▶ Task
From the records below, output exactly the lines running from the line containing "9. What overlays" through the line containing "RaceCondition: Single-core race (core 0)", and no others.

▶ Provided data
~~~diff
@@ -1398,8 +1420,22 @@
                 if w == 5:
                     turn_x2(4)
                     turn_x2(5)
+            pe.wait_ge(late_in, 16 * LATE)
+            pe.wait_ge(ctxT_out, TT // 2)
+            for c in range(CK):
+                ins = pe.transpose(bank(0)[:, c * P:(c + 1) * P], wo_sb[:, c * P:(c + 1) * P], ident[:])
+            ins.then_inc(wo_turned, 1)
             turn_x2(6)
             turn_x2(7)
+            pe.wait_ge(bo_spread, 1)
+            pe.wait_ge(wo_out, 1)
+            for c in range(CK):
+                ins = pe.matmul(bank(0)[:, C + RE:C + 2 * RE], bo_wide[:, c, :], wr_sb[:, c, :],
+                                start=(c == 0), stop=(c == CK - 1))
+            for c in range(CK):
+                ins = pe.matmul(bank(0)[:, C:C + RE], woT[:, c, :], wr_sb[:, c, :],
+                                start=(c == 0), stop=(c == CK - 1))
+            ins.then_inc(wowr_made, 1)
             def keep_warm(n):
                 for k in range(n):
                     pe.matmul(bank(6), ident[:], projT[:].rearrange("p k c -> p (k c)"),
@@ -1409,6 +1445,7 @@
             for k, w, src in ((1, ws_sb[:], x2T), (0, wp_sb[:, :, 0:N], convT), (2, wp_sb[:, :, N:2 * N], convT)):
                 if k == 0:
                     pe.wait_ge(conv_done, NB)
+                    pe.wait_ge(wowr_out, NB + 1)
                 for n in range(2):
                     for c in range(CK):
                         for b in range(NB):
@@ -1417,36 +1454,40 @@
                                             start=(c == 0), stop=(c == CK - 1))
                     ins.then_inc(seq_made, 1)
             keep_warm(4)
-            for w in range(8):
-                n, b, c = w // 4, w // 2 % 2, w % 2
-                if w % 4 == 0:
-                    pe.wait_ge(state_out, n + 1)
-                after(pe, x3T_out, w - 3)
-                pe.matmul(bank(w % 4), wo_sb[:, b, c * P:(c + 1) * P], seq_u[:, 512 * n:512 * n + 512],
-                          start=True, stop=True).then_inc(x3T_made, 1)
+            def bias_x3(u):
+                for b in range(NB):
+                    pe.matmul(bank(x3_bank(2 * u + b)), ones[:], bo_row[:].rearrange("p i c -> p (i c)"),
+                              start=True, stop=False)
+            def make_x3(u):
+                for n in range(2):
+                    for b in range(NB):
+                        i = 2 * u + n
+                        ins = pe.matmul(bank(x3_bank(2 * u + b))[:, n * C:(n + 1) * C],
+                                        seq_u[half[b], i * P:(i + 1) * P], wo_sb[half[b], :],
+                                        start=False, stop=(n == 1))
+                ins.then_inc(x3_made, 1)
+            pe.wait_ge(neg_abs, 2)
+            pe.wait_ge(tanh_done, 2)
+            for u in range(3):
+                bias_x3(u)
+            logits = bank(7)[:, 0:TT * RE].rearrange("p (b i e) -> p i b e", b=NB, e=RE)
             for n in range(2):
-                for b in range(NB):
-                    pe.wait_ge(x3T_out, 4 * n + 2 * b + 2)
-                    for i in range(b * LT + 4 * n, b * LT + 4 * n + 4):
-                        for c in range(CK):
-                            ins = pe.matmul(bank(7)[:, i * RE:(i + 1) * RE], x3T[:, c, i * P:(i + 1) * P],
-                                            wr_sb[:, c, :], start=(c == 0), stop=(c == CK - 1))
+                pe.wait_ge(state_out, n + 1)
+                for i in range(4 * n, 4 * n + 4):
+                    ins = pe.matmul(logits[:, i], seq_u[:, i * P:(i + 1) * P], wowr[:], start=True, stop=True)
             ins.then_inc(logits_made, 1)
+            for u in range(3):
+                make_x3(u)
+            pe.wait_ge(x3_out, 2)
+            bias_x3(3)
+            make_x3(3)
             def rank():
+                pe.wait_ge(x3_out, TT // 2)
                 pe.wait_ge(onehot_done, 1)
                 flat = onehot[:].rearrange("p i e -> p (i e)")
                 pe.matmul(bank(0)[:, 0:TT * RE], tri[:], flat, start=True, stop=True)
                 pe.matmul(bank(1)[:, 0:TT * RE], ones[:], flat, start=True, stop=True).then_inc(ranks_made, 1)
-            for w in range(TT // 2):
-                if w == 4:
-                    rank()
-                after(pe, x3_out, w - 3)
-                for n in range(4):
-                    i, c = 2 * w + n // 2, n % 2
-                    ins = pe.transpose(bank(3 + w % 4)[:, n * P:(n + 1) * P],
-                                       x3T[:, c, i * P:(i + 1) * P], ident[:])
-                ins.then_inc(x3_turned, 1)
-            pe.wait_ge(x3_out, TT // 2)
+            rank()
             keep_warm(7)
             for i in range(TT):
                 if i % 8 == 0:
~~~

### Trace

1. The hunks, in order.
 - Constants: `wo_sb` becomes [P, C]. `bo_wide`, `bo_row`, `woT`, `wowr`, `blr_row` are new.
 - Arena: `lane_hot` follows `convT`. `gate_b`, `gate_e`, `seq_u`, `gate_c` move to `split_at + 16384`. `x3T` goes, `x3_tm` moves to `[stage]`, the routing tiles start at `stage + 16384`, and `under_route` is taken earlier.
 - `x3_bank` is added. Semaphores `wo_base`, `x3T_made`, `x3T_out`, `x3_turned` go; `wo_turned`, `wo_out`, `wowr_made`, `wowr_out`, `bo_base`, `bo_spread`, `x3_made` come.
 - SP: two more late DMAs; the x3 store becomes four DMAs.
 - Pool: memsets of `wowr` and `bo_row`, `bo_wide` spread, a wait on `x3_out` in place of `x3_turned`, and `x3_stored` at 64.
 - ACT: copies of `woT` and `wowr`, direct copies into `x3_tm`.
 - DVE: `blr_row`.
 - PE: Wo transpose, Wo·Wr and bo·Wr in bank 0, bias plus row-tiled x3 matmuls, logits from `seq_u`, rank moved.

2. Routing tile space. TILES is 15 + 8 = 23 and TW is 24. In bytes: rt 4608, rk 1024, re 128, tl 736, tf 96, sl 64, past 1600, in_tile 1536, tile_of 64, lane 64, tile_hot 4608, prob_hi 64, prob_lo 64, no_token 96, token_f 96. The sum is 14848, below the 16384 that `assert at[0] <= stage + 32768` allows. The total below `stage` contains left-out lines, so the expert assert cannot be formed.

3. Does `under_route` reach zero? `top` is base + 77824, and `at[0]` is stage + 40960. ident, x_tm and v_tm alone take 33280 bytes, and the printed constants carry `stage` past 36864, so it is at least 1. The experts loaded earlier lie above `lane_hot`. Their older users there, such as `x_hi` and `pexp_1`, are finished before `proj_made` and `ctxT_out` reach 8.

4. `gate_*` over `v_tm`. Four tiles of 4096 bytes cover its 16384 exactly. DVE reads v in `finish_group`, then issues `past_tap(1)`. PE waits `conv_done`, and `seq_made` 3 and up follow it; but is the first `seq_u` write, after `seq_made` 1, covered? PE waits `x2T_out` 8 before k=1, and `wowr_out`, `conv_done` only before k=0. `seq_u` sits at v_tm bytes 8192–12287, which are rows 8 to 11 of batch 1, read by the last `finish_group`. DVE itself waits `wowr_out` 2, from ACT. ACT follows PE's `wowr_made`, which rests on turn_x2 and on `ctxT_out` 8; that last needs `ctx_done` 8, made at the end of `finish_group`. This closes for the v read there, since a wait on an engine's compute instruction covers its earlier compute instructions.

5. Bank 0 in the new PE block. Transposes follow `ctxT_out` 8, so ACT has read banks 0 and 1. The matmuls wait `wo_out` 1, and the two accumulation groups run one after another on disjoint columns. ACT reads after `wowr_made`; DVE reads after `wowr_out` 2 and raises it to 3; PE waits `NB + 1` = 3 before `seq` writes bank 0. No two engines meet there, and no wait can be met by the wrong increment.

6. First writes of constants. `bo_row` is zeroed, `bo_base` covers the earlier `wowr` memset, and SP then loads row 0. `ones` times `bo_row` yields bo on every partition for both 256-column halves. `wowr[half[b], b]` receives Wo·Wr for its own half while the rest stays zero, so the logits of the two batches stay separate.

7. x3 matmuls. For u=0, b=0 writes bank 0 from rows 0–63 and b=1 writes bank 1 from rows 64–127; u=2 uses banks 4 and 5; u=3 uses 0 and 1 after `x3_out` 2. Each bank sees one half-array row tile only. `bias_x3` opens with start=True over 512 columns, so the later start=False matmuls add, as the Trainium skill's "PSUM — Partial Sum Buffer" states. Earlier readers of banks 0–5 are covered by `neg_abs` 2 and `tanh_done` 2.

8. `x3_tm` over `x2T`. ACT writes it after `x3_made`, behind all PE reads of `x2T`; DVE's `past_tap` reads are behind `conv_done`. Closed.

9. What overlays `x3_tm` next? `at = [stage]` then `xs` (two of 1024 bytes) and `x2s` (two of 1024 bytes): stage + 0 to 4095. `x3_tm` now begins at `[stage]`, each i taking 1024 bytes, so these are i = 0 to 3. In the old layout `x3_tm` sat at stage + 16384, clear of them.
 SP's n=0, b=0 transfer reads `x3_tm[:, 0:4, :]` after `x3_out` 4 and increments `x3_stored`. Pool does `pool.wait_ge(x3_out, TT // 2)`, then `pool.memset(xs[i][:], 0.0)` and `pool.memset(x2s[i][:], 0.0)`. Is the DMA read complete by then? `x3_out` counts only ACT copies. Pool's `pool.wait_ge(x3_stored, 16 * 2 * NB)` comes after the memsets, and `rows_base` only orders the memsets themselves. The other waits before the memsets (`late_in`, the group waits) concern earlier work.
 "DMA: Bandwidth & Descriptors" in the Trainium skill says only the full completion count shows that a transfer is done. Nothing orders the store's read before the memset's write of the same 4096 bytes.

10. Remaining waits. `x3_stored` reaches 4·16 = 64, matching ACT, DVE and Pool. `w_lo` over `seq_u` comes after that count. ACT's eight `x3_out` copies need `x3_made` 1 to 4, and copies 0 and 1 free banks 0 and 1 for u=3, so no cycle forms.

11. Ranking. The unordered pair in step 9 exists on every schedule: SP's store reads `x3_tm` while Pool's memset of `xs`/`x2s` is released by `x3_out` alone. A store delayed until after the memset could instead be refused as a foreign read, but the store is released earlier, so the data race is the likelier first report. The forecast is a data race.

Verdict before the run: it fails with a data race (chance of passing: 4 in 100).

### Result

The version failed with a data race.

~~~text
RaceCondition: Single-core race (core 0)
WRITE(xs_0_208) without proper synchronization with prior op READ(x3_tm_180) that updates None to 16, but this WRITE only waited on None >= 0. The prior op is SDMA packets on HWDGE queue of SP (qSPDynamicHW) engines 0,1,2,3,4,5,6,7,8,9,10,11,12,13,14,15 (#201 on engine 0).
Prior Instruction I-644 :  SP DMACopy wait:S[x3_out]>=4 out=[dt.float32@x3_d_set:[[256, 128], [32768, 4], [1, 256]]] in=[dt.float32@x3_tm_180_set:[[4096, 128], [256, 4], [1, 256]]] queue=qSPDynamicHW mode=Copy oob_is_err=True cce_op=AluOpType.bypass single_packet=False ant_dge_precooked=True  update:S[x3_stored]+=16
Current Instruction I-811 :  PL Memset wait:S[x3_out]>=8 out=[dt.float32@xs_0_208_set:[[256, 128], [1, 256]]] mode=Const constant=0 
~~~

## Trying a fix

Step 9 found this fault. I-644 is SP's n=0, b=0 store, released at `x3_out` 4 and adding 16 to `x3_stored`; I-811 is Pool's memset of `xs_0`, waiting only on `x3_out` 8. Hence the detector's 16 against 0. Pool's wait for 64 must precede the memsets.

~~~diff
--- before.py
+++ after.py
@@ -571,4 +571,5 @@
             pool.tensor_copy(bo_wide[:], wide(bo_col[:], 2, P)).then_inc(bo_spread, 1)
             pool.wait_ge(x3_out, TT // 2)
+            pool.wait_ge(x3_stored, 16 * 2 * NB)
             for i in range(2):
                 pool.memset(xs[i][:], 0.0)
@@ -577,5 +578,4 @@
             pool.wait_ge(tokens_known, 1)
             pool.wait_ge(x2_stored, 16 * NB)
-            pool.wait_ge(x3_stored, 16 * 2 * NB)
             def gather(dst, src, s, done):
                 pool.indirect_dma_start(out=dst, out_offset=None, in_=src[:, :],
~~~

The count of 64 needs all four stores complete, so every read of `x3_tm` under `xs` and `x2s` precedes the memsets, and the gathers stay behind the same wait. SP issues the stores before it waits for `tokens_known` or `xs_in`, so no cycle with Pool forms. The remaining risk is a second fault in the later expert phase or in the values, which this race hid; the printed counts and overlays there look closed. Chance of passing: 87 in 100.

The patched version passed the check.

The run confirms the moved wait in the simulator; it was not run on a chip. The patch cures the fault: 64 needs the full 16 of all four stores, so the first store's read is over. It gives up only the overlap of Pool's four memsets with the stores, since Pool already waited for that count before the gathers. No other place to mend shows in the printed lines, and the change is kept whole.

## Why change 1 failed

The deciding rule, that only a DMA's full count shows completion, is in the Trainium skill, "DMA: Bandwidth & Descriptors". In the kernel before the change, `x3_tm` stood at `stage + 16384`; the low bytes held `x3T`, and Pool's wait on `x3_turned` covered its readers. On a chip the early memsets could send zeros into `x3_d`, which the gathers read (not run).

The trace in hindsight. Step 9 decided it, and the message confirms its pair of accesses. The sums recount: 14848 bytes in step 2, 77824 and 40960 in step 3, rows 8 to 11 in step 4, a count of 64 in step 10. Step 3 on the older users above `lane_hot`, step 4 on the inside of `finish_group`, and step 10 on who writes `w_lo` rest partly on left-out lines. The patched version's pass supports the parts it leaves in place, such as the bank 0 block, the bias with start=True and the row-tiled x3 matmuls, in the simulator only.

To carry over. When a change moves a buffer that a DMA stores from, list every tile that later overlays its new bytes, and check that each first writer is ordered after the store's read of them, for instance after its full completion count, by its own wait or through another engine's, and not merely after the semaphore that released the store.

▶ Solution to this task
9. What overlays `x3_tm` next? `at = [stage]` then `xs` (two of 1024 bytes) and `x2s` (two of 1024 bytes): stage + 0 to 4095. `x3_tm` now begins at `[stage]`, each i taking 1024 bytes, so these are i = 0 to 3. In the old layout `x3_tm` sat at stage + 16384, clear of them.
 SP's n=0, b=0 transfer reads `x3_tm[:, 0:4, :]` after `x3_out` 4 and increments `x3_stored`. Pool does `pool.wait_ge(x3_out, TT // 2)`, then `pool.memset(xs[i][:], 0.0)` and `pool.memset(x2s[i][:], 0.0)`. Is the DMA read complete by then? `x3_out` counts only ACT copies. Pool's `pool.wait_ge(x3_stored, 16 * 2 * NB)` comes after the memsets, and `rows_base` only orders the memsets themselves. The other waits before the memsets (`late_in`, the group waits) concern earlier work.
 "DMA: Bandwidth & Descriptors" in the Trainium skill says only the full completion count shows that a transfer is done. Nothing orders the store's read before the memset's write of the same 4096 bytes.

10. Remaining waits. `x3_stored` reaches 4·16 = 64, matching ACT, DVE and Pool. `w_lo` over `seq_u` comes after that count. ACT's eight `x3_out` copies need `x3_made` 1 to 4, and copies 0 and 1 free banks 0 and 1 for u=3, so no cycle forms.

11. Ranking. The unordered pair in step 9 exists on every schedule: SP's store reads `x3_tm` while Pool's memset of `xs`/`x2s` is released by `x3_out` alone. A store delayed until after the memset could instead be refused as a foreign read, but the store is released earlier, so the data race is the likelier first report. The forecast is a data race.

Verdict before the run: it fails with a data race (chance of passing: 4 in 100).

### Result

The version failed with a data race.

~~~text
RaceCondition: Single-core race (core 0)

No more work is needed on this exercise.